Anti Hoax

Cek fakta: Jokowi minta seluruh peserta kembalikan uang Kartu Prakerja?

Cek fakta: Jokowi minta seluruh peserta kembalikan uang Kartu Prakerja?

Warga mencari informasi tentang pendaftaran program Kartu Prakerja gelombang kedua di Jakarta, Senin (20/4/2020). ANTARA FOTO/Aditya Pradana Putra/wsj.

Jakarta (ANTARA/JACX) - Sebuah unggahan dari pengguna Twitter pada Sabtu (11/7) membuat riuh, karena menarasikan bahwa seluruh peserta Kartu Prakerja diminta mengembalikan uang bantuan.

Narasi itu disertai tangkapan layar halaman web salah satu televisi nasional yang berjudul "Jokowi Revisi Perpres Kartu Prakerja, Peserta Wajib Kembalikan Uang Bantuan, Ini Penjelasannya".

Dalam unggahannya, sang pemilik akun menambahkan kata "seluruh peserta" terkait kabar revisi Perpres tentang Kartu Prakerja.

Berikut narasi dari pemilik akun itu:

"Pak Jokowi Merevisi Perpres Kartu Prakerja.

Seluruh Peserta WAJIB KEMBALIKAN UANG BANTUAN.

Yang mau nangis, atau mau ketawa. Waktu dan tempat dipersilahkan."


Hingga Minggu (12/7) malam, unggahan itu telah disukai lebih dari 1.300 pengguna, diunggah ulang hingga 650 kali, dan mendapatkan 316 balasan.

Namun, benarkah Presiden Joko Widodo melalui revisi Perpres Kartu Prakerja meminta seluruh peserta mengembalikan uang bantuan?

 
Tangkapan layar unggahan hoaks terkait program Kartu Prakerja yang muncul di Twitter pada Sabtu (11/7). (Twitter)


Penjelasan:

Presiden Joko Widodo, sebagaimana dilaporkan ANTARA pada Jumat (10/7), menerbitkan Peraturan Presiden Nomor 76 Tahun 2020 tentang Perubahan atas Perpres No. 36/2020 tentang Pengembangan Kompetensi Kerja Melalui Program Kartu Prakerja.

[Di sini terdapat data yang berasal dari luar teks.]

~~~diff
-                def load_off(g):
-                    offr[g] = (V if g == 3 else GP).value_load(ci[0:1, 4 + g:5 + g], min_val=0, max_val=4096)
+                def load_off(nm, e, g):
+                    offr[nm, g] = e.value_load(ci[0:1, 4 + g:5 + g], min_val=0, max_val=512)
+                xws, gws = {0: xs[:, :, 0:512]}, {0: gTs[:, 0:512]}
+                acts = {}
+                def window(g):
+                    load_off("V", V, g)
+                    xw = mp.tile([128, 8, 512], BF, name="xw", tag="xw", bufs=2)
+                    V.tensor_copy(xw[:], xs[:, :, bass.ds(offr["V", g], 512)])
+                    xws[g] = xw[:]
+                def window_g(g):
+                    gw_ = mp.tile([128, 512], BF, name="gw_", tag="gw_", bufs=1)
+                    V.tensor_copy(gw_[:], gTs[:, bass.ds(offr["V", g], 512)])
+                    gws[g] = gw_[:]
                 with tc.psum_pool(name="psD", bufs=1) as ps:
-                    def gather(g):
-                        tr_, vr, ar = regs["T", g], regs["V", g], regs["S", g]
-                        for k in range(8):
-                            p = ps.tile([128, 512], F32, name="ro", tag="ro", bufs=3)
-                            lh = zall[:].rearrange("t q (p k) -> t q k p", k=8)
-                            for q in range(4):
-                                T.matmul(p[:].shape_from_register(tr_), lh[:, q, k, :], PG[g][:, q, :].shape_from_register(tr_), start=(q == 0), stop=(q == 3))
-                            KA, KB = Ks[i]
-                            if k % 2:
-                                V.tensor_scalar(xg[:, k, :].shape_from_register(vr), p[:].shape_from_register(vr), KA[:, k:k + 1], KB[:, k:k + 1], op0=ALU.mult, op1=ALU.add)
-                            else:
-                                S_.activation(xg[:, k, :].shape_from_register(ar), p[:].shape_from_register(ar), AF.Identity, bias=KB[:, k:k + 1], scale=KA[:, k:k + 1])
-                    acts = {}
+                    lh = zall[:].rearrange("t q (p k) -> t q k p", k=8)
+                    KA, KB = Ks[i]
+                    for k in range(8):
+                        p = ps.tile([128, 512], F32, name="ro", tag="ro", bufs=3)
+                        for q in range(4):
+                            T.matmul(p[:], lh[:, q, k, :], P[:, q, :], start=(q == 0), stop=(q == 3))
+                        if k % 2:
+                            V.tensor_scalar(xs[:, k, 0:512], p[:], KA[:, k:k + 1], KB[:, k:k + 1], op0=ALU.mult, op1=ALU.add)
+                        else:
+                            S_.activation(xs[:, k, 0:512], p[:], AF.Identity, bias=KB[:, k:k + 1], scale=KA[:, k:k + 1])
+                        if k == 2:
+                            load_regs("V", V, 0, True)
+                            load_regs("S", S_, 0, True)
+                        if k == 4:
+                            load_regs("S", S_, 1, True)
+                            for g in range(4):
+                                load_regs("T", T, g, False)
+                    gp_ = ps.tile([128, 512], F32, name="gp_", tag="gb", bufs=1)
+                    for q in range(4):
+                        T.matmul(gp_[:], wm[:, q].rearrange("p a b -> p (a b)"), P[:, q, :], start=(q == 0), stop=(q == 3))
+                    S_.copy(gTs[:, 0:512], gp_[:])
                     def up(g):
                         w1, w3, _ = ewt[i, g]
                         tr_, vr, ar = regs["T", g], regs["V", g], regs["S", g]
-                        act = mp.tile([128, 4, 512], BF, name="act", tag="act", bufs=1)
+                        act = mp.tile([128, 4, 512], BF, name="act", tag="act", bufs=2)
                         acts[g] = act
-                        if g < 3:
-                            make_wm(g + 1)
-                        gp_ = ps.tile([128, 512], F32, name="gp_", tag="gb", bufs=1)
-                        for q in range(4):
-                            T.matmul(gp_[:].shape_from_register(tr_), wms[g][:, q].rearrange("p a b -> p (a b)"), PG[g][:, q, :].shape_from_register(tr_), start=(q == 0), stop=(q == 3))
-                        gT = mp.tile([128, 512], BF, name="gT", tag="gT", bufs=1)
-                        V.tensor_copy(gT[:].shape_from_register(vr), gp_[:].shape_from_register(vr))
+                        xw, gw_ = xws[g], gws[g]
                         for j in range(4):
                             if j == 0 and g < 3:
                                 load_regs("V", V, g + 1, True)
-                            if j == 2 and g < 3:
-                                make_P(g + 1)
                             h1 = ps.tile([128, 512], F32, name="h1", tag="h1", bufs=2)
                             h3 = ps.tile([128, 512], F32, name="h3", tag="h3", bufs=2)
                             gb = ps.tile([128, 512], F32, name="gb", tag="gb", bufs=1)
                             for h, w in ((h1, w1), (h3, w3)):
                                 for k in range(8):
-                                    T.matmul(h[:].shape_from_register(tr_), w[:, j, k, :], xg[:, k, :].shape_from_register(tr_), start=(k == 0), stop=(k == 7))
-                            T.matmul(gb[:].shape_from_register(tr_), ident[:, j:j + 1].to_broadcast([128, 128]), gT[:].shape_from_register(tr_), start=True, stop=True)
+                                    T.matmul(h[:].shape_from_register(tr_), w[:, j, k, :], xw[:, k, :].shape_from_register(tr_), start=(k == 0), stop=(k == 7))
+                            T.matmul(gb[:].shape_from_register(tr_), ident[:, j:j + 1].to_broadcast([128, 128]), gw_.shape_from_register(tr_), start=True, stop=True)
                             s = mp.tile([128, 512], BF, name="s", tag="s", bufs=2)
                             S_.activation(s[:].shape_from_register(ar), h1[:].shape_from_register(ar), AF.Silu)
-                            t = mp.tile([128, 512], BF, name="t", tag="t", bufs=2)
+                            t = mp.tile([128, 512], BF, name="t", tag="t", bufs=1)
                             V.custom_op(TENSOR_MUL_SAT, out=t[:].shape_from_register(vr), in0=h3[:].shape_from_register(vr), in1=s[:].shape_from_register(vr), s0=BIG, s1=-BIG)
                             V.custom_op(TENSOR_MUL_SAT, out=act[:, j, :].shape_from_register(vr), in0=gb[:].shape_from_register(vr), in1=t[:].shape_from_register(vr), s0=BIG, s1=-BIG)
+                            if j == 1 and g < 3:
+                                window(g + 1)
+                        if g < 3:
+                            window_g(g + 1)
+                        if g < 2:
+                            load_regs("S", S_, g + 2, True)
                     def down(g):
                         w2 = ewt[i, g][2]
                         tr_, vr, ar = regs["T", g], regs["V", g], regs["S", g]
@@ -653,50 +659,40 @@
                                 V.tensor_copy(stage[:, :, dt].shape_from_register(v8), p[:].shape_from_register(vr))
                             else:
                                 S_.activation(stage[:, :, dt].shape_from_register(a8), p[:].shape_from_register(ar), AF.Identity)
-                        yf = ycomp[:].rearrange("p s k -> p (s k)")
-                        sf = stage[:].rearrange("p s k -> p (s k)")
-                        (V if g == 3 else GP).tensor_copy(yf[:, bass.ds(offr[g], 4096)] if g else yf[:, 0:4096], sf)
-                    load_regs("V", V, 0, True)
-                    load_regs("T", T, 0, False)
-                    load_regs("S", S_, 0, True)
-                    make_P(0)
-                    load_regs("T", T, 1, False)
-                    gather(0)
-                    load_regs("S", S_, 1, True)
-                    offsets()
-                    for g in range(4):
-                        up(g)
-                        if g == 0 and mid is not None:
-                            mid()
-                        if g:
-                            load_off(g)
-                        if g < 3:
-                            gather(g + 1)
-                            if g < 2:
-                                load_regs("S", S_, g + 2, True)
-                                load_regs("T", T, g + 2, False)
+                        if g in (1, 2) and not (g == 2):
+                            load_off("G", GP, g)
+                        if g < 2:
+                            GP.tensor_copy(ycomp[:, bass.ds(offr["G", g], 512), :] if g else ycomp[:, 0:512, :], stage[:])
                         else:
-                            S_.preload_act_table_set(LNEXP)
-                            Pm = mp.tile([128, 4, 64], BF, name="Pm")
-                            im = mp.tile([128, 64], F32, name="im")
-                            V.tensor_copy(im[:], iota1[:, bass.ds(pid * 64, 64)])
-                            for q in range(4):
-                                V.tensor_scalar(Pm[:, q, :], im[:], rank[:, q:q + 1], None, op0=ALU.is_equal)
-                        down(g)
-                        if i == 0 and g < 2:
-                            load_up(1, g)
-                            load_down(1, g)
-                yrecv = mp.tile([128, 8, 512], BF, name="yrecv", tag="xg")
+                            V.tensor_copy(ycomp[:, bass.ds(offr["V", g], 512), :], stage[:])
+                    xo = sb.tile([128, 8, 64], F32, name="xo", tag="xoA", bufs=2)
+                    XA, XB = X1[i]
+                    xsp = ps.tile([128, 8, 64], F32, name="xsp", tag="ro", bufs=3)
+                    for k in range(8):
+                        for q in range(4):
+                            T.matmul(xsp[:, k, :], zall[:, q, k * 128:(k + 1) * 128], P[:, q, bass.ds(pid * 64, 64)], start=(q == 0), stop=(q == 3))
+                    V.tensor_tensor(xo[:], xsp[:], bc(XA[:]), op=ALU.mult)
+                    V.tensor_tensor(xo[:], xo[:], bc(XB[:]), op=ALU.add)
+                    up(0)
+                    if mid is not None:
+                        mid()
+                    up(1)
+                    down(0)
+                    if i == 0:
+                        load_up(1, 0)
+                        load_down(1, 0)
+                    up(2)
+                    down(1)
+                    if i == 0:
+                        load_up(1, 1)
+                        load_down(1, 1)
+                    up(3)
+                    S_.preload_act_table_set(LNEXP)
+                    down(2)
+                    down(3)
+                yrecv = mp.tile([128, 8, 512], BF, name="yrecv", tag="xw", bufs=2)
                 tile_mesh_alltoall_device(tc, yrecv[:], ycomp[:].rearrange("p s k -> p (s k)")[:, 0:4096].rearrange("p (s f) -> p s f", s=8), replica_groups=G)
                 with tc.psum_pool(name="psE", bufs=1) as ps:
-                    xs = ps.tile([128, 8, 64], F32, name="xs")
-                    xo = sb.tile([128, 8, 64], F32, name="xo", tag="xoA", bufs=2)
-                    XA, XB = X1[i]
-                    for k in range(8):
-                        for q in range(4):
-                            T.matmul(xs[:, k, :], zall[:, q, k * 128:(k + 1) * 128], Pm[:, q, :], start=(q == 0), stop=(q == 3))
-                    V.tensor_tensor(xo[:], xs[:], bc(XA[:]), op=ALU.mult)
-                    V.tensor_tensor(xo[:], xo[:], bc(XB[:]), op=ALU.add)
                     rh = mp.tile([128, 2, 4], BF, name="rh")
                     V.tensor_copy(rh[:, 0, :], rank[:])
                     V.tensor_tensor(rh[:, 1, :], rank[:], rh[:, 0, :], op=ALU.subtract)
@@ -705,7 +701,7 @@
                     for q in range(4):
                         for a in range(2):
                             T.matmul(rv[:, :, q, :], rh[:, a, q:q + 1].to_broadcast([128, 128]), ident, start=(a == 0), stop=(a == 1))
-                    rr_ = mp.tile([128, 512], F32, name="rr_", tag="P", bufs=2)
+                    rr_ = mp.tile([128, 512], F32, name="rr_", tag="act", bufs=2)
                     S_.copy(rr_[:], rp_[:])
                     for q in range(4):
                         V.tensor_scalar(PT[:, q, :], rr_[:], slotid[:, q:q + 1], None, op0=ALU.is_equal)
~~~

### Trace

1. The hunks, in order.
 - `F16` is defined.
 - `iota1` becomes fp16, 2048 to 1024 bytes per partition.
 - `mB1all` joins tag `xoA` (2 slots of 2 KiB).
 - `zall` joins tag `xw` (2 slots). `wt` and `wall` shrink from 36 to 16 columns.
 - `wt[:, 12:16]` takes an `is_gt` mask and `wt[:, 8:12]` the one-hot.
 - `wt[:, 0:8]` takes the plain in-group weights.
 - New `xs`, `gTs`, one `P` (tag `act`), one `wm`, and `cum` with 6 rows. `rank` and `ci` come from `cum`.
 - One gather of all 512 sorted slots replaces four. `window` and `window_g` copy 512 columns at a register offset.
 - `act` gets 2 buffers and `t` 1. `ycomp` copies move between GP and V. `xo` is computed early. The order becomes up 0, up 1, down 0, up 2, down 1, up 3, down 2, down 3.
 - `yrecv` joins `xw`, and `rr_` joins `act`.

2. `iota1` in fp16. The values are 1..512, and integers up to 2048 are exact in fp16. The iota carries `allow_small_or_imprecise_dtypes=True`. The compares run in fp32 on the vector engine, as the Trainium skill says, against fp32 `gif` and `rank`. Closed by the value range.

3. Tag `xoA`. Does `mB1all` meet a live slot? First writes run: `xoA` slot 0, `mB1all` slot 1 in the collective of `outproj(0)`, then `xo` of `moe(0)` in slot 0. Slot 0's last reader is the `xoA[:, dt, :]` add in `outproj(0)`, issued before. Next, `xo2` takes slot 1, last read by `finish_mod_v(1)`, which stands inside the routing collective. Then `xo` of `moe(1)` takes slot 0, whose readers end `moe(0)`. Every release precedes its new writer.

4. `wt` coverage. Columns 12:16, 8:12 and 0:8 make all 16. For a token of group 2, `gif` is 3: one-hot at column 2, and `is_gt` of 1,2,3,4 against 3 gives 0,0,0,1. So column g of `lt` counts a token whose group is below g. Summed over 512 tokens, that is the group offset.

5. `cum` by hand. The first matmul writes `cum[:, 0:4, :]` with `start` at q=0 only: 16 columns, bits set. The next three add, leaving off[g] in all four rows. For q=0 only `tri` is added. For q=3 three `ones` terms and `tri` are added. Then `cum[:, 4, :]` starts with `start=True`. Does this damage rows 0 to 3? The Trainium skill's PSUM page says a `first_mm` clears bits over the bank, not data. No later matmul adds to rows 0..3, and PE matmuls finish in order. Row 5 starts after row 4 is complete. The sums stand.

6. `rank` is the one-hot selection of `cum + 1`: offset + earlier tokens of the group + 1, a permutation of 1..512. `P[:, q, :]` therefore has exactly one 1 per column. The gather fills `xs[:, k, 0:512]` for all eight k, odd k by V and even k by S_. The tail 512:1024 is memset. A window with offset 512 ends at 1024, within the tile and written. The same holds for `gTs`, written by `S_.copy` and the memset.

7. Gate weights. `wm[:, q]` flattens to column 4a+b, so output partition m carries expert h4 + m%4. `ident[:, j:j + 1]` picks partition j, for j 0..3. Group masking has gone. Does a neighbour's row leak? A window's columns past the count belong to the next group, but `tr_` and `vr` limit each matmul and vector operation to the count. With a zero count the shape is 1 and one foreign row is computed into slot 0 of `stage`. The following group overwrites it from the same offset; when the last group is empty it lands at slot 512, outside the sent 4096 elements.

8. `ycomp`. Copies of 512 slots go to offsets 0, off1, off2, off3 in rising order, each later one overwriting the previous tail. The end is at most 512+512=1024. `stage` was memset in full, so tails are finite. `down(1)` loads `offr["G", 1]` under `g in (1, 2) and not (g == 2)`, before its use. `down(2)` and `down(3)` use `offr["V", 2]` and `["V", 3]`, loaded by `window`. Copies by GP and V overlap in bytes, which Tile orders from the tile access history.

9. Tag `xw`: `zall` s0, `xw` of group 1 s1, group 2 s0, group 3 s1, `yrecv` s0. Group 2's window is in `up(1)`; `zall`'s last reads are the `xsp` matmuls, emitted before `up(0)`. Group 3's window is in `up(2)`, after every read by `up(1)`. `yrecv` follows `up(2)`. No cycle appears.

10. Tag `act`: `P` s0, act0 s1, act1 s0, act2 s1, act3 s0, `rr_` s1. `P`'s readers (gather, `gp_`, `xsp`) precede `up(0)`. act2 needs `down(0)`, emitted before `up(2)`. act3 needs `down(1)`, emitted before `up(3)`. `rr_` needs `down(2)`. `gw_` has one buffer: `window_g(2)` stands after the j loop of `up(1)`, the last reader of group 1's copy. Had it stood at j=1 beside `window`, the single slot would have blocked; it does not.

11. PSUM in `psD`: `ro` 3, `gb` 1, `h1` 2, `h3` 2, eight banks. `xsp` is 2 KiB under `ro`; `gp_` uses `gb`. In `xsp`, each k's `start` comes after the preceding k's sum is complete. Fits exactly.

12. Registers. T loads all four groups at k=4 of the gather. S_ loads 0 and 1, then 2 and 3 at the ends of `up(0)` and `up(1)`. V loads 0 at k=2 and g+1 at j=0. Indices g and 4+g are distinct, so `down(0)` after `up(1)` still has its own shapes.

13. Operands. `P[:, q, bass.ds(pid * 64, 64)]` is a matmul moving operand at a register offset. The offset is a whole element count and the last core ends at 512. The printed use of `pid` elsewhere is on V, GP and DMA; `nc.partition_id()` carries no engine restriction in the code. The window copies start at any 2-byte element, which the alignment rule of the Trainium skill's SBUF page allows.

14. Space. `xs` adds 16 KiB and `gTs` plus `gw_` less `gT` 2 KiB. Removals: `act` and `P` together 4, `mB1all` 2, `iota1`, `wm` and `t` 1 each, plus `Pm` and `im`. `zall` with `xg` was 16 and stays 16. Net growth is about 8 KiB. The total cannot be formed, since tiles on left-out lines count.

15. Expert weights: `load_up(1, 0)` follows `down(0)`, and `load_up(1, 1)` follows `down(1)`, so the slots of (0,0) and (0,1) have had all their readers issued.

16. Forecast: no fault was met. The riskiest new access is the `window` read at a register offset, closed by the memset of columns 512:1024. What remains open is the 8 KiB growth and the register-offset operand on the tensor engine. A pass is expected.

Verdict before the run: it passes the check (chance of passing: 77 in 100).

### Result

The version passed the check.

Peraturan baru yang merevisi Perpres No.36/2020 itu mengatur pelaksanaan program Kartu Prakerja dan mulai berlaku pada 8 Juli 2020.

Aturan dalam Perpres No.76/2020 mengubah peraturan sebelumnya, salah satunya adalah penambahan peserta penerima manfaat program Kartu Prakerja.

Mereka yang ditambahkan adalah pekerja yang terkena PHK, membutuhkan peningkatan kompetensi kerja karena dirumahkan, dan pekerja bukan penerima upah seperti pelaku usaha mikro dan kecil.

Di perpres baru itu juga disebutkan bahwa peserta yang dilarang ikut dalam program Kartu Prakerja adalah pejabat negara, pimpinan dan anggota DPRD, aparat sipil negara, anggota TNI, anggota Polri, kepala desa dan perangkat desa, serta direksi, komisaris, dan dewan pengawas BUMN atau BUMD.

Berita Kompas TV sebagaimana disertakan dalam tangkapan layar unggahan Twitter itu melaporkan peserta program Kartu Prakerja yang tidak memenuhi syarat dan telah menerima bantuan biaya pelatihan diwajibkan untuk mengembalikan insentif sebagaimana tercantum dalam pasal 31C dalam Perpres No. 76/2020.

Dalam berita itu tidak ditemukan pernyataan bahwa seluruh peserta program Kartu Prakerja yang telah menerima insentif diminta untuk mengembalikannya.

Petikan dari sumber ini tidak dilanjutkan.